To reduce cost, some VMs have a common bus for memory and I/O devices. This type of bus is often called a system bus. serves to physically and logically combine all VM devices. Because the main components of a machine are typically located on a common circuit board, the system bus is often called the backplane bus, although the terms are not strictly equivalent.

The system bus is capable of containing several hundred lines. The set of bus lines can be divided into three functional groups (Fig. 7.1): data bus, address bus and control bus. The latter usually also includes lines for supplying supply voltage to modules connected to the system bus.

Fig 7.1

The features of each of these groups and the distribution of signal lines are discussed in detail later.

The operation of the system bus can be described as follows. If one of the modules wants to transfer data to another, it must perform two actions: obtain the bus at its disposal and transfer data over it. If a module wants to receive data from another module, it must access the bus and, using the appropriate control lines and address, send a request to the other module. Next, it must wait until the module that received the request sends data.

Physically, the system bus is a collection of parallel electrical conductors. These conductors are metal strips on a printed circuit board. The bus is supplied to all modules, and each of them is connected to all or some of its lines. If the VM is constructed on several boards, then all bus lines are output to connectors, which are then connected by conductors on a common chassis.

Among the standardized system buses of universal VMs, the most famous are Unibus, Fastbus, Futurebus, VME, NuBus, Multibus-II. Personal computers are typically built around a system bus in the ISA, EISA, or MCA standards.

Tire hierarchy

If a large number of devices are connected to the bus, its throughput decreases, since too frequent transfer of bus control rights from one device to another leads to noticeable delays. For this reason, many VMs prefer to use several buses that form a certain hierarchy:

• - a computer with one bus;
• - a computer with two types of buses;
• - a computer with three types of buses.

Single bus computer

In single-bus interconnection structures, there is one system bus that provides information exchange between the processor and memory, as well as between the airborne device, on the one hand, and the processor or memory, on the other.

This approach is characterized by simplicity and low cost. However, a single-bus organization is not able to provide high intensity and speed of transactions, and the bus becomes the bottleneck.

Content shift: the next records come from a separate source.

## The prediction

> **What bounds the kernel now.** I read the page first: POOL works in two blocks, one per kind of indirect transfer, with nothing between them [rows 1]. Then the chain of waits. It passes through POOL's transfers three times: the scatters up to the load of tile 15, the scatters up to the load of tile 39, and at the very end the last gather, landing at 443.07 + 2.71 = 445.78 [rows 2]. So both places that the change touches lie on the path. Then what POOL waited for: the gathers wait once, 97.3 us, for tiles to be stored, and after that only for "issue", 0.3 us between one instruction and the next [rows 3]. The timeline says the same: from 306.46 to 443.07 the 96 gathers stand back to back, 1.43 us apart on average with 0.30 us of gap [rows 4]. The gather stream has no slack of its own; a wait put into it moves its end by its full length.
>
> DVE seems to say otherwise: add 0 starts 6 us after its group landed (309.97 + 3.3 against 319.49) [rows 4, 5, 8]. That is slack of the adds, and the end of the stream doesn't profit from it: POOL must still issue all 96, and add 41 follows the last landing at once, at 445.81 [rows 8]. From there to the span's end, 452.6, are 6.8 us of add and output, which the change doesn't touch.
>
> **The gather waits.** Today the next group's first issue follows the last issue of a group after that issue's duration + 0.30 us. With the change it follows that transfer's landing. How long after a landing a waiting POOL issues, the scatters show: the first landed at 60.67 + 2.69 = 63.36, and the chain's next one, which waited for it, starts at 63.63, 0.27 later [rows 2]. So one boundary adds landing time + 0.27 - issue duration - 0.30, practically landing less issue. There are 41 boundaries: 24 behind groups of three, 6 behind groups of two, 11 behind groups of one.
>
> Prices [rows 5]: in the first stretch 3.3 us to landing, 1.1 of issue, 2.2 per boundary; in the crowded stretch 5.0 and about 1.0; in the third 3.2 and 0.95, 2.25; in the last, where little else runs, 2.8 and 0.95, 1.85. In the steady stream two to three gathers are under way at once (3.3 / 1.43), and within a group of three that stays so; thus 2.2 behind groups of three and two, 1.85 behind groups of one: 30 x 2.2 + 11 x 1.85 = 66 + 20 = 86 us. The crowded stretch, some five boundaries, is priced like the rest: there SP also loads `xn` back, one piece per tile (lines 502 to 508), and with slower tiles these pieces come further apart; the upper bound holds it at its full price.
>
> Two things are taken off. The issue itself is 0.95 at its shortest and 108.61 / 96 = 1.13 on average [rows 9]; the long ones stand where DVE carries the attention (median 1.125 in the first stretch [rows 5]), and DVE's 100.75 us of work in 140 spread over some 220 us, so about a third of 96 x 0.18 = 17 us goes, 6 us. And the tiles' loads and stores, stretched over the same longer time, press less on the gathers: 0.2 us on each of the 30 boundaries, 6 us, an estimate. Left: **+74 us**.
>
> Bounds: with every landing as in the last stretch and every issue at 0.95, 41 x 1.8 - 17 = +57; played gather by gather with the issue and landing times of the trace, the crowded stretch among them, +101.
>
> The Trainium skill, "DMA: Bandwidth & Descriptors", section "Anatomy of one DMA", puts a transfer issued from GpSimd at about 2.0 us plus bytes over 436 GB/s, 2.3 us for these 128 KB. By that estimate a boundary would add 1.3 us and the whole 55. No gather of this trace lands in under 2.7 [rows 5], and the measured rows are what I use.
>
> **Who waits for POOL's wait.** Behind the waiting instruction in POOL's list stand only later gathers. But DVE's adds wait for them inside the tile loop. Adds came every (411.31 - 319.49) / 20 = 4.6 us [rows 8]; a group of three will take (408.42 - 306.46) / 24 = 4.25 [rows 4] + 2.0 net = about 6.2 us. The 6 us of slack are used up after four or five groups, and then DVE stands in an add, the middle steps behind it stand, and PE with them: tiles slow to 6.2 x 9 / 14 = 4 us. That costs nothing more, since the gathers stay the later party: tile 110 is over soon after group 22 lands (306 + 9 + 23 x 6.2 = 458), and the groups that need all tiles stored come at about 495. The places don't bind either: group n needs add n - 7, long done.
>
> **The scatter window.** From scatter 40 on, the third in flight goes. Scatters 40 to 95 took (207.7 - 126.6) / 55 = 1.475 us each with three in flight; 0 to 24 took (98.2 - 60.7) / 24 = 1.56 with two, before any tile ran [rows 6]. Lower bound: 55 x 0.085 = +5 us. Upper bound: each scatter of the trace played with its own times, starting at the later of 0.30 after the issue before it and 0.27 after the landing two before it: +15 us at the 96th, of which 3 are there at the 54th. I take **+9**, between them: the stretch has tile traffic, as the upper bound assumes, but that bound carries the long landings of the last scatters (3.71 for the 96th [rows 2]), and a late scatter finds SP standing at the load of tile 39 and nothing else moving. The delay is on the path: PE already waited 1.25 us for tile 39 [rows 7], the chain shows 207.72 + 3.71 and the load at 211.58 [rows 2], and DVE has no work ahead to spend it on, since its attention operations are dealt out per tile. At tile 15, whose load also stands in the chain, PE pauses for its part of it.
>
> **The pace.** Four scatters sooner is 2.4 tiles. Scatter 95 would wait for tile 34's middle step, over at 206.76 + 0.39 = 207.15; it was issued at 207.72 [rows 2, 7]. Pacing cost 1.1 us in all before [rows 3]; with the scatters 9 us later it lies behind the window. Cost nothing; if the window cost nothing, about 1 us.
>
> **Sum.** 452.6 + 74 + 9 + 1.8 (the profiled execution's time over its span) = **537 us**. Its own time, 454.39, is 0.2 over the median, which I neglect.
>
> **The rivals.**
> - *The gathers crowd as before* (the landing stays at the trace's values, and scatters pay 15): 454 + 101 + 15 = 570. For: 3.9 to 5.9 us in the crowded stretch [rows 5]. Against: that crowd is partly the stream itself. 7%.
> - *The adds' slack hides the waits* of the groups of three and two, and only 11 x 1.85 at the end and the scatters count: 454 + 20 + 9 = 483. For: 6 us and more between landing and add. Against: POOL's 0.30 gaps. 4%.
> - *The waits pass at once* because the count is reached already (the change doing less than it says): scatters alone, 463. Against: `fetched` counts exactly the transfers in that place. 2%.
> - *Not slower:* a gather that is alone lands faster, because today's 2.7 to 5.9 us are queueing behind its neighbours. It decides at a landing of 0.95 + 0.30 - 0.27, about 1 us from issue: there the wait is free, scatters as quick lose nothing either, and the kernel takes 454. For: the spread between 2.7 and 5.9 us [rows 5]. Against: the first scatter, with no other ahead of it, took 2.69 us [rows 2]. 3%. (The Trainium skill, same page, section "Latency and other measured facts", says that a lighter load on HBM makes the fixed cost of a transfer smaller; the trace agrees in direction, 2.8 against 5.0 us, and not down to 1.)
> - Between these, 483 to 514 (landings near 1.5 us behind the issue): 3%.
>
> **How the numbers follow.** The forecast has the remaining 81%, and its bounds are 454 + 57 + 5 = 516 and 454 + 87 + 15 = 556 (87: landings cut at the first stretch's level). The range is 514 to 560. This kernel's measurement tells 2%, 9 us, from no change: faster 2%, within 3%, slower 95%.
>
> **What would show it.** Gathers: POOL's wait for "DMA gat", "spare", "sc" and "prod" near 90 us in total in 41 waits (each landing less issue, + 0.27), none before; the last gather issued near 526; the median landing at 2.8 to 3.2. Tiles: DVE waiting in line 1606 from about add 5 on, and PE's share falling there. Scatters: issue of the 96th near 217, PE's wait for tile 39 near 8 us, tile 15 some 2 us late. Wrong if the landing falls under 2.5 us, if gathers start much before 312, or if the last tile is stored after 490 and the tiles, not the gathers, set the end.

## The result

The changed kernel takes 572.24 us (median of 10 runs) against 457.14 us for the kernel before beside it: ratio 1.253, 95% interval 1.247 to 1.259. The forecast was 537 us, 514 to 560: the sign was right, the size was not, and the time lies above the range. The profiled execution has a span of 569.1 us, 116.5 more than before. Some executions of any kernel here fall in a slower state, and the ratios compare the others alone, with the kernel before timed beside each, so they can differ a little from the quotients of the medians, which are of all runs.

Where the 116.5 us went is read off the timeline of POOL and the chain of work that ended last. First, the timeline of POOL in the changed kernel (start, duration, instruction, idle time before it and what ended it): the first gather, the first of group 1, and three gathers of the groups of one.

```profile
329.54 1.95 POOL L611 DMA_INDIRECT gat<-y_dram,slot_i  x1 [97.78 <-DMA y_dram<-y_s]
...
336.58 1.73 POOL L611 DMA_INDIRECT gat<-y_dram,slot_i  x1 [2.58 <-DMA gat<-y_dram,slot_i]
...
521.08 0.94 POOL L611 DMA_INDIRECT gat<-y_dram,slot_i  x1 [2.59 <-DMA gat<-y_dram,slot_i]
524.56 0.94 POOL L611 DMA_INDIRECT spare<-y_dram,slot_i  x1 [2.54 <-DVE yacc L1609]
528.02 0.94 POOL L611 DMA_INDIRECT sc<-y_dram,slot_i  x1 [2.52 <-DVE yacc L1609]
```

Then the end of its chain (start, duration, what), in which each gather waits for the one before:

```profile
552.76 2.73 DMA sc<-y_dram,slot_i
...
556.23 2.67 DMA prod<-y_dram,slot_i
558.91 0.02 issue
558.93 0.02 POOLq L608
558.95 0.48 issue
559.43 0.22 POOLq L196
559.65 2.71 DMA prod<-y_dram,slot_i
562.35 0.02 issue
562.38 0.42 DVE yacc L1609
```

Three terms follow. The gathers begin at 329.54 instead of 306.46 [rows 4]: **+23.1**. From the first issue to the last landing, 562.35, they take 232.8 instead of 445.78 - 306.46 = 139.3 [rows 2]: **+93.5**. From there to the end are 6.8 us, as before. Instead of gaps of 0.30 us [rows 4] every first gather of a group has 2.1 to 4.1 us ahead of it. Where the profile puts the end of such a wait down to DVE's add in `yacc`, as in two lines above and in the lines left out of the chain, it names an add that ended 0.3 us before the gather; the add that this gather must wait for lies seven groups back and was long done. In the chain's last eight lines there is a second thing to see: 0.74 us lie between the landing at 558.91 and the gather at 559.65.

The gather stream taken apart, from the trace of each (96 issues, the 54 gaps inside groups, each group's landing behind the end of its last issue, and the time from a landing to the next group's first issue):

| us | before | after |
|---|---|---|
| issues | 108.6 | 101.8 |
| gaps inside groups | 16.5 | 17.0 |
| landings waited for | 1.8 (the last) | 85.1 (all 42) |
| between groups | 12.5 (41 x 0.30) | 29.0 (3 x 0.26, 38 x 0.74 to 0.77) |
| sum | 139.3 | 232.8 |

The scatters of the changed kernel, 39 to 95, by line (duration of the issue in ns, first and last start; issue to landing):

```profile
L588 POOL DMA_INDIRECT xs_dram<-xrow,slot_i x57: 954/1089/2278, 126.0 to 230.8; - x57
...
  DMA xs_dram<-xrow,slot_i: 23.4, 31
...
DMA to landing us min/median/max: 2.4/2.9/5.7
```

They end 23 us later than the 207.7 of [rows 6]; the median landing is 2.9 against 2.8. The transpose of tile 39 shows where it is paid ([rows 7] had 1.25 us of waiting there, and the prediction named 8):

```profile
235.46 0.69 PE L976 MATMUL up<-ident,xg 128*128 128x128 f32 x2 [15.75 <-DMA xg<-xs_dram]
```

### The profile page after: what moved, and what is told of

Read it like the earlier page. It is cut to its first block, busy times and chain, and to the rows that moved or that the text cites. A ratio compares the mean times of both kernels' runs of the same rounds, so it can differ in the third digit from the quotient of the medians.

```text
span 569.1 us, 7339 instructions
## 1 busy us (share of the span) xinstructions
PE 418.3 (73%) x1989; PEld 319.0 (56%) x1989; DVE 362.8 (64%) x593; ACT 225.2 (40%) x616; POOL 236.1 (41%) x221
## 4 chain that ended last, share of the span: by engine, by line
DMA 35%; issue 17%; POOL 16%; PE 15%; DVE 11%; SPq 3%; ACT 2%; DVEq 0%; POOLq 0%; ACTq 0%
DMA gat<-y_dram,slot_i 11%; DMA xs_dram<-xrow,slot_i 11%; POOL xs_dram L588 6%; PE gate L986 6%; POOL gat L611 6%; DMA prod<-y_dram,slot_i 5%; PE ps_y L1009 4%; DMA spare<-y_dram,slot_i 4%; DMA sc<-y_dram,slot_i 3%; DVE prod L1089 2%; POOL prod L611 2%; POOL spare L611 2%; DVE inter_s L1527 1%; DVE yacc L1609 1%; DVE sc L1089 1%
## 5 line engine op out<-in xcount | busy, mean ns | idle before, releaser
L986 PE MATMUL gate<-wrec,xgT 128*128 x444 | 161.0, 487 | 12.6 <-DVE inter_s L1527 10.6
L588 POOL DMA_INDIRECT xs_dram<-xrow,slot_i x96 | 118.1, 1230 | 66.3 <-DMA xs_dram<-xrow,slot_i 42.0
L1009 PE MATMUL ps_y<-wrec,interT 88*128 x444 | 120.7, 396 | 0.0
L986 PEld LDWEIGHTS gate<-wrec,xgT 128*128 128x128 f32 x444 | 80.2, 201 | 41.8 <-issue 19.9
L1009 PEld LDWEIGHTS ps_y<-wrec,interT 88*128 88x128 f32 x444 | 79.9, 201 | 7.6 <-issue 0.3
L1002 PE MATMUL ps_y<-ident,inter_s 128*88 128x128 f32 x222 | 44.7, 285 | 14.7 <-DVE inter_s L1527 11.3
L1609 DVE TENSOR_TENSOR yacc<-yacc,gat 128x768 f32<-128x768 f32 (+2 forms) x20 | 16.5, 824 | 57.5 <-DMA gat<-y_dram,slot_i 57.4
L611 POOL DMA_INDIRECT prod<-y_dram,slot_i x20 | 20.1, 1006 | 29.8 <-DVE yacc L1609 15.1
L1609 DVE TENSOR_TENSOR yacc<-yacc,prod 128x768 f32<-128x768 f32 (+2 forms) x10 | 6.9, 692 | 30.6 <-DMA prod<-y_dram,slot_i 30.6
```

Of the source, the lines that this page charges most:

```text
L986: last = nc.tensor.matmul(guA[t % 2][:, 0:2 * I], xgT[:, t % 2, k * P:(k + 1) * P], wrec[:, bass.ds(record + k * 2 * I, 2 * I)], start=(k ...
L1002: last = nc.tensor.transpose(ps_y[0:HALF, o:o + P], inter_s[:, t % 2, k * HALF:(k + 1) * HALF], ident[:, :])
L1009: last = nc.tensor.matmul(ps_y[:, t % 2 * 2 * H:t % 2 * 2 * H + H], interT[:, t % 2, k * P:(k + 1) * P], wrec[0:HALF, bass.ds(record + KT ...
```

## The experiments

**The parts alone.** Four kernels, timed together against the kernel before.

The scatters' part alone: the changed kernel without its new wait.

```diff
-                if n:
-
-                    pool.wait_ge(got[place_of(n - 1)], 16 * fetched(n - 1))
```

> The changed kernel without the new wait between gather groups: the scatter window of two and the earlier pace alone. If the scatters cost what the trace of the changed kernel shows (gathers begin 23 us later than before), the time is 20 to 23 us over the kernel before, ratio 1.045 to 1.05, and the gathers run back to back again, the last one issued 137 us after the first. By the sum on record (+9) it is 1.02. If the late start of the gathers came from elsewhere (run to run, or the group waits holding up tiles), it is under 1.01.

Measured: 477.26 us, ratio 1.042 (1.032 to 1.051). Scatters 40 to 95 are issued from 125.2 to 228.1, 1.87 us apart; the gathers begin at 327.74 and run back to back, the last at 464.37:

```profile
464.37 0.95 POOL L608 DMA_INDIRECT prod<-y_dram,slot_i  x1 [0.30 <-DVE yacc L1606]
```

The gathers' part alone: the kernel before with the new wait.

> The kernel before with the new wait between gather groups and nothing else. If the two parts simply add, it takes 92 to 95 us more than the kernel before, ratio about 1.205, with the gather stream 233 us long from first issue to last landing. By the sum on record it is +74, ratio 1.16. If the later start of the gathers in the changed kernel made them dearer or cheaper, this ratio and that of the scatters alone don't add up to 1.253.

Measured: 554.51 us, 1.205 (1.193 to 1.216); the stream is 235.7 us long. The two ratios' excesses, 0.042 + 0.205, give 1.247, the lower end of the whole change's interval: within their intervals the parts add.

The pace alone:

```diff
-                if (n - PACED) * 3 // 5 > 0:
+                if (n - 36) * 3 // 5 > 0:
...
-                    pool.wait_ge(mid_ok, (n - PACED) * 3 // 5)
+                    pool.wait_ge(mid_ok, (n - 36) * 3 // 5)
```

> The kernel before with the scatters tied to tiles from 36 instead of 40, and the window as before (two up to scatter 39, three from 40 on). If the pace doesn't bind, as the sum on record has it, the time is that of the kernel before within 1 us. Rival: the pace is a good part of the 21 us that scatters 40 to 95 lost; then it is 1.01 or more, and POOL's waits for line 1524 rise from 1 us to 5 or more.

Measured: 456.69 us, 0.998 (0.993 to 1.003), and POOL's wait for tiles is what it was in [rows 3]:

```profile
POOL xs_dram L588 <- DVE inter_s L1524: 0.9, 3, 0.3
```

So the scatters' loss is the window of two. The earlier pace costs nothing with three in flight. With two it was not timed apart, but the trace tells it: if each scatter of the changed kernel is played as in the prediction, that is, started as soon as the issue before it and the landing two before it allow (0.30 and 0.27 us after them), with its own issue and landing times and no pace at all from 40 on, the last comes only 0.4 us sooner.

Computer with two types of buses

Although input/output device controllers (IDCs) can be connected directly to the system bus, greater effect is achieved by using one or more I/O buses. UVVs are connected to I/O buses, which carry the main traffic not associated with output to the processor or memory. Bus adapters provide buffering of data when they are sent between the system bus and airborne controllers. This allows the VM to support the operation of multiple input/output devices and simultaneously “decouple” the exchange of information along the processor-memory path and the exchange of information with the airborne device.

This scheme significantly reduces the load on the high-speed processor-memory interface and helps improve the overall performance of the VM. An example is the Apple Macintosh II computer, where the role of the processor-memory bus is played by the NuBus bus. In addition to the processor and memory, some airborne devices are connected to it. Other I/O devices are connected to the SCSI Bus.

Computer with three types of buses

A high-speed expansion bus can be added to the bus system to connect high-speed peripheral devices.

I/O buses are connected to the expansion bus, and from there through an adapter to the processor-memory bus. The circuit further reduces the load on the processor-memory bus. This arrangement of buses is called architecture with an “extension”(mezzanine architecture).